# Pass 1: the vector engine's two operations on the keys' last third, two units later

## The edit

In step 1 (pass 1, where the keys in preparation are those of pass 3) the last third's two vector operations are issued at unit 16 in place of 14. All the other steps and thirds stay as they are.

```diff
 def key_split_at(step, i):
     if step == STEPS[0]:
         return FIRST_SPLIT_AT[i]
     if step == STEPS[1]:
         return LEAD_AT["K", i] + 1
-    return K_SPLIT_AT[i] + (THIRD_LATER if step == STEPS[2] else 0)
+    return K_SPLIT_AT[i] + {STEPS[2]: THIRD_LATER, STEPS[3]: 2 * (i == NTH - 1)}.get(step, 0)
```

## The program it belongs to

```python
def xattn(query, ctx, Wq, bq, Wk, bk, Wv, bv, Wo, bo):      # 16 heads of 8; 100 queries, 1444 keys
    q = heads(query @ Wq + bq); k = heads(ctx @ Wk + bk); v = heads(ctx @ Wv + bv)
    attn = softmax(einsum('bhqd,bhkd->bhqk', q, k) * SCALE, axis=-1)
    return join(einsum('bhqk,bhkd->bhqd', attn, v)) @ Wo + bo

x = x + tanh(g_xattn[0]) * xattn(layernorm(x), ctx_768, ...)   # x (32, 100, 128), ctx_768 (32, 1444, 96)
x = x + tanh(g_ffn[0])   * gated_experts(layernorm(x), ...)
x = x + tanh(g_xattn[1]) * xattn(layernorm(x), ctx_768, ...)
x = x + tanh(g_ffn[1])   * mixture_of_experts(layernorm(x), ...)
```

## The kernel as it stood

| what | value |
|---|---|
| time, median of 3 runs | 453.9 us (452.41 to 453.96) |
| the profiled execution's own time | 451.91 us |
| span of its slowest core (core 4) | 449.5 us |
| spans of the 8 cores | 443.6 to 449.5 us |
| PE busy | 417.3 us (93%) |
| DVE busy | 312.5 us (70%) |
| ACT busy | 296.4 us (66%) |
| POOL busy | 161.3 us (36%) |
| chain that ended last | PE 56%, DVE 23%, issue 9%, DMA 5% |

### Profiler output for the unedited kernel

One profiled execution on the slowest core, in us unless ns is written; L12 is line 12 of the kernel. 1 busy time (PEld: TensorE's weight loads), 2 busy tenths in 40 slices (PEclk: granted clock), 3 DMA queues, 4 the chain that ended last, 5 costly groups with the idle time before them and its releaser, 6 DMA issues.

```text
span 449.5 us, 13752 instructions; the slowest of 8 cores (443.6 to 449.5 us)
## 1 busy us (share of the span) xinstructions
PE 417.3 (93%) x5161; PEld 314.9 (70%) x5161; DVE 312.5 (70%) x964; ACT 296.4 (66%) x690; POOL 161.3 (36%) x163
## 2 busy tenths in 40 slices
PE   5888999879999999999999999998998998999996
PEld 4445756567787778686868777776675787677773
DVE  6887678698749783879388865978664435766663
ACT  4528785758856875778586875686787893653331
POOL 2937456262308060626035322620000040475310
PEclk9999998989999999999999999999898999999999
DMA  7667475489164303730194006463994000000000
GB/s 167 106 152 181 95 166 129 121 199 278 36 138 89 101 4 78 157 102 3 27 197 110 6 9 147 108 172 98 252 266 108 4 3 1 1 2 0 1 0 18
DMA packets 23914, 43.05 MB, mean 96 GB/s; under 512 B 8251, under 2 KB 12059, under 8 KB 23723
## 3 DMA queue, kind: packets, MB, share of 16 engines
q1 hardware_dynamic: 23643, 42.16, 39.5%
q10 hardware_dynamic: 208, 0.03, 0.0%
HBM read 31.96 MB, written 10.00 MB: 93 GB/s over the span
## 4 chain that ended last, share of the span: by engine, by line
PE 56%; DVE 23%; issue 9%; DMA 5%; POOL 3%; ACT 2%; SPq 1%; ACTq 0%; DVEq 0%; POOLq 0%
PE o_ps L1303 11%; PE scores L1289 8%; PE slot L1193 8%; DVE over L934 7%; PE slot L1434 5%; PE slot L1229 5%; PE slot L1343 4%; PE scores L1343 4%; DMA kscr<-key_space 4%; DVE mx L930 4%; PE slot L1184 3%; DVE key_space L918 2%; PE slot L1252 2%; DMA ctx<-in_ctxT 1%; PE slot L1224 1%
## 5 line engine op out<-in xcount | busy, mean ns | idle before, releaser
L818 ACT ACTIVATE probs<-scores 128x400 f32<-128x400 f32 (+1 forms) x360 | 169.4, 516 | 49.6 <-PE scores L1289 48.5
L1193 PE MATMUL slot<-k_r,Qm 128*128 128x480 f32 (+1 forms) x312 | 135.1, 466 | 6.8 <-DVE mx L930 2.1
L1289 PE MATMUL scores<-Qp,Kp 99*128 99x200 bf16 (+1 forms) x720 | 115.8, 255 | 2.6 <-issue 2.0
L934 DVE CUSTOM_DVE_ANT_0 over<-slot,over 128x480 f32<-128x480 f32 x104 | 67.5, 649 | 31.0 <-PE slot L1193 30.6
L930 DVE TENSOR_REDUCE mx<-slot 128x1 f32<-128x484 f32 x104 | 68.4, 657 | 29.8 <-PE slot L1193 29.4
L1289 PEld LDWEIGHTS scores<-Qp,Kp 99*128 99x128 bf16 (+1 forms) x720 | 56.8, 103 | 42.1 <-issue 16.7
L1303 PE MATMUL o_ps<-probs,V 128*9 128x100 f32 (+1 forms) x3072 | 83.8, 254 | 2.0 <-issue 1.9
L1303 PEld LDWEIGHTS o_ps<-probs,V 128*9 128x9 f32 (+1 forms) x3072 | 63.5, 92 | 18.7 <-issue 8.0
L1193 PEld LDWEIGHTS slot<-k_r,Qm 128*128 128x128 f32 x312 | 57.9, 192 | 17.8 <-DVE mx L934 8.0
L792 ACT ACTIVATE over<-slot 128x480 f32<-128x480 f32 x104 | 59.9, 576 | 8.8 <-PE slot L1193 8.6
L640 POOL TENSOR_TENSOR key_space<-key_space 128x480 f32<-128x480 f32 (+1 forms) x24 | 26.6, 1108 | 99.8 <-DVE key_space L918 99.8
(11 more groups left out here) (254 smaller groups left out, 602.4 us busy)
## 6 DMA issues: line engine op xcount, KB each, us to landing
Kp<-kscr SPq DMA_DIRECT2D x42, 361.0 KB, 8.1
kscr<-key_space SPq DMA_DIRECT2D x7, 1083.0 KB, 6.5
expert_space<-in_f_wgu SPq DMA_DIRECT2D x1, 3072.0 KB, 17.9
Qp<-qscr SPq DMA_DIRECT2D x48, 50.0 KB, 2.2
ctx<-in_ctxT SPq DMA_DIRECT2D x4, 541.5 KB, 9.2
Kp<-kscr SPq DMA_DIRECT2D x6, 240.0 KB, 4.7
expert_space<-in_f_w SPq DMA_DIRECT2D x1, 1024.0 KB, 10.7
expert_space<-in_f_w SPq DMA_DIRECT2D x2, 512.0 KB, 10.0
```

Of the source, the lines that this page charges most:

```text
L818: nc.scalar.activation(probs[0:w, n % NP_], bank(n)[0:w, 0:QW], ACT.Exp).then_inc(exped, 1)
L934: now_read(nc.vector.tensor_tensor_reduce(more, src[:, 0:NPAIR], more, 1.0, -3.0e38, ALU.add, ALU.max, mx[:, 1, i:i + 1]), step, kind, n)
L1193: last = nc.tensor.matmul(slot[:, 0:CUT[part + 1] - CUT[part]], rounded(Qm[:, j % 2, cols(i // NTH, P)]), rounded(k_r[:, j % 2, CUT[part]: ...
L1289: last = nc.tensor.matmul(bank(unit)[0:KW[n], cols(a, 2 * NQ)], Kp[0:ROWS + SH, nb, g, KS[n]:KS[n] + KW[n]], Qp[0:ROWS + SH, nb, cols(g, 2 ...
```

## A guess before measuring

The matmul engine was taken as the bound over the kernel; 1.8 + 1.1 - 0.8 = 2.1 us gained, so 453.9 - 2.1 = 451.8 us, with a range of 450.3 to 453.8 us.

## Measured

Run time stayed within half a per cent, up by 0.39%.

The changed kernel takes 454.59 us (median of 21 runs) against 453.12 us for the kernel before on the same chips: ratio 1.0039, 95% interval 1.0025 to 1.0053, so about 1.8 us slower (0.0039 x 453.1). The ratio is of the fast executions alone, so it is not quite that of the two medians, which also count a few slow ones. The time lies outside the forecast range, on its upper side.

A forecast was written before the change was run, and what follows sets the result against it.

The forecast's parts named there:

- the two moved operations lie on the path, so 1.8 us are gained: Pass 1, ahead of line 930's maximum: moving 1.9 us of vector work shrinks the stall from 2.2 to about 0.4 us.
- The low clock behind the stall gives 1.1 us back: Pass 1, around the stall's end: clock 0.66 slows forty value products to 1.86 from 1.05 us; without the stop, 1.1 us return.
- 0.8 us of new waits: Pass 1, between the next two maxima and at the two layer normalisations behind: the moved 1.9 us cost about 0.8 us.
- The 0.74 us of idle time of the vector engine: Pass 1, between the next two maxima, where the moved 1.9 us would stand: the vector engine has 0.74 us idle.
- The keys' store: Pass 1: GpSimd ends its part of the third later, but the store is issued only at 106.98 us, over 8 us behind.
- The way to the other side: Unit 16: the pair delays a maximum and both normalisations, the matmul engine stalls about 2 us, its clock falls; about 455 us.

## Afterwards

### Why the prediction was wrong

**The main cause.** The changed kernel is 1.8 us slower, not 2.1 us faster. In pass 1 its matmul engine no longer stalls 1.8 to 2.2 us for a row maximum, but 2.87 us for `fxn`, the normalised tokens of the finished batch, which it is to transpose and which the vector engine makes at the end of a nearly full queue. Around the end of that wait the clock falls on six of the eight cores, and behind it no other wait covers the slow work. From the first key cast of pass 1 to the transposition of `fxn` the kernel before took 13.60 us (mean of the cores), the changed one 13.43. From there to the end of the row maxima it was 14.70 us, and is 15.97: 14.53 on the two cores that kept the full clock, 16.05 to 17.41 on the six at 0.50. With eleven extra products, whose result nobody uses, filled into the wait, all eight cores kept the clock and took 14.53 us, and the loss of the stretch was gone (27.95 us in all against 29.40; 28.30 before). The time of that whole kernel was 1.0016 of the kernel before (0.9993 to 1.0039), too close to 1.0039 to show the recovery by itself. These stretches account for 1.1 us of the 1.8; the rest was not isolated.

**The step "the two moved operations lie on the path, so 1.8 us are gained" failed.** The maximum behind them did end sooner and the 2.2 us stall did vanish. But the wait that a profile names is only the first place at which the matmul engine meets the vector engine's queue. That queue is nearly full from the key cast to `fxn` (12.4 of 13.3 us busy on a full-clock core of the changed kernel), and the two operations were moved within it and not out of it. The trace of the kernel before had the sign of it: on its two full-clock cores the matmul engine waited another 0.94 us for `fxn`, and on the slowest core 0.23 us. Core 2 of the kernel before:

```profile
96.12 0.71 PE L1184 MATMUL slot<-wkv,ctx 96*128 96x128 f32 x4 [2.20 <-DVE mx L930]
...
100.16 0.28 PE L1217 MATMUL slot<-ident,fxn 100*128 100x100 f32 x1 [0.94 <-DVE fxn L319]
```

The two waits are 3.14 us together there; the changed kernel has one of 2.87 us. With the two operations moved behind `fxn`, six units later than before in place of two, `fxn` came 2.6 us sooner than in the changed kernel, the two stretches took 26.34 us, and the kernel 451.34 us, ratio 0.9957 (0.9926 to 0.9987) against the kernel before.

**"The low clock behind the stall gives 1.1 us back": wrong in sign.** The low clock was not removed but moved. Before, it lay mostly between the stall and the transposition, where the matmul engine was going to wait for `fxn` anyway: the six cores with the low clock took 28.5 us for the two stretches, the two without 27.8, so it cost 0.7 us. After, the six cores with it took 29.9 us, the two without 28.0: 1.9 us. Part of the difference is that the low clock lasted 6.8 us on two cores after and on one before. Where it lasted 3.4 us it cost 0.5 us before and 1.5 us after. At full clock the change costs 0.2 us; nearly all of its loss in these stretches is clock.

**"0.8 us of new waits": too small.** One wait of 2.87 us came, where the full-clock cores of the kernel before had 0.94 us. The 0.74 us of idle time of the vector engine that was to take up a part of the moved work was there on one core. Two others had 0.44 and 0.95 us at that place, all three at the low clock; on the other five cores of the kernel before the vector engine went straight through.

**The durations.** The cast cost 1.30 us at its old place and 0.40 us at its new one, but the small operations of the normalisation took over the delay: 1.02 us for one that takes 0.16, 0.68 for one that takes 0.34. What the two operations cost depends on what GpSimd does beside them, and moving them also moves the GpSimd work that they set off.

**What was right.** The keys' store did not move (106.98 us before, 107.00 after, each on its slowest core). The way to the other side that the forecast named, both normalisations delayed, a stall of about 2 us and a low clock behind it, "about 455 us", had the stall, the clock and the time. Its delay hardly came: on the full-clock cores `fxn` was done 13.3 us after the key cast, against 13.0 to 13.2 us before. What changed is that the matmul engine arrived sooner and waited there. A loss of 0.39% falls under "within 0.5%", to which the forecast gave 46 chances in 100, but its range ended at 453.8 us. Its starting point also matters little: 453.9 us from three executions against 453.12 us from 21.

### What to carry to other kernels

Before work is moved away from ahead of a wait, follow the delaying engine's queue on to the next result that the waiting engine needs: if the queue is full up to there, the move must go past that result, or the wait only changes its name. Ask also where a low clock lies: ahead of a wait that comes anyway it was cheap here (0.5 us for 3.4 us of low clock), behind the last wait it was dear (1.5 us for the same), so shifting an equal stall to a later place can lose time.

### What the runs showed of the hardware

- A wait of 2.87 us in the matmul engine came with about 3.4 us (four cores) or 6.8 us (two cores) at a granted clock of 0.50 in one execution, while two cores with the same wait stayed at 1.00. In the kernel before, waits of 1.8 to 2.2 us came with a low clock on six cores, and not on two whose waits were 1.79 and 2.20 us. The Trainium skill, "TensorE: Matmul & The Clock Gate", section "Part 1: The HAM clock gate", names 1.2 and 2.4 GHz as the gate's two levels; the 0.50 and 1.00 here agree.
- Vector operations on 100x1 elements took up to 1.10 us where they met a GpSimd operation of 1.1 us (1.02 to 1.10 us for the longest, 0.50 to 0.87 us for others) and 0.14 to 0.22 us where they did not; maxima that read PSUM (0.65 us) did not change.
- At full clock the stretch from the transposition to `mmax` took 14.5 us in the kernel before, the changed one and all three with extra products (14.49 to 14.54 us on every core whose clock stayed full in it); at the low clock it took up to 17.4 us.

————

Using the material above, find each line that holds "both" and copy that line.

- The way to the other side: Unit 16: the pair delays a maximum and both normalisations, the matmul engine stalls about 2 us, its clock falls; about 455 us.
**What was right.** The keys' store did not move (106.98 us before, 107.00 after, each on its slowest core). The way to the other side that the forecast named, both normalisations delayed, a stall of about 2 us and a low clock behind it, "about 455 us", had the stall, the clock and the time. Its delay hardly came: on the full-clock cores `fxn` was done 13.3 us after the key cast, against 13.0 to 13.2 us before. What changed is that the matmul engine arrived sooner and waited there. A loss of 0.39% falls under "within 0.5%", to which the forecast gave 46 chances in 100, but its range ended at 453.8 us. Its starting point also matters little: 453.9 us from three executions against 453.12 us from 21.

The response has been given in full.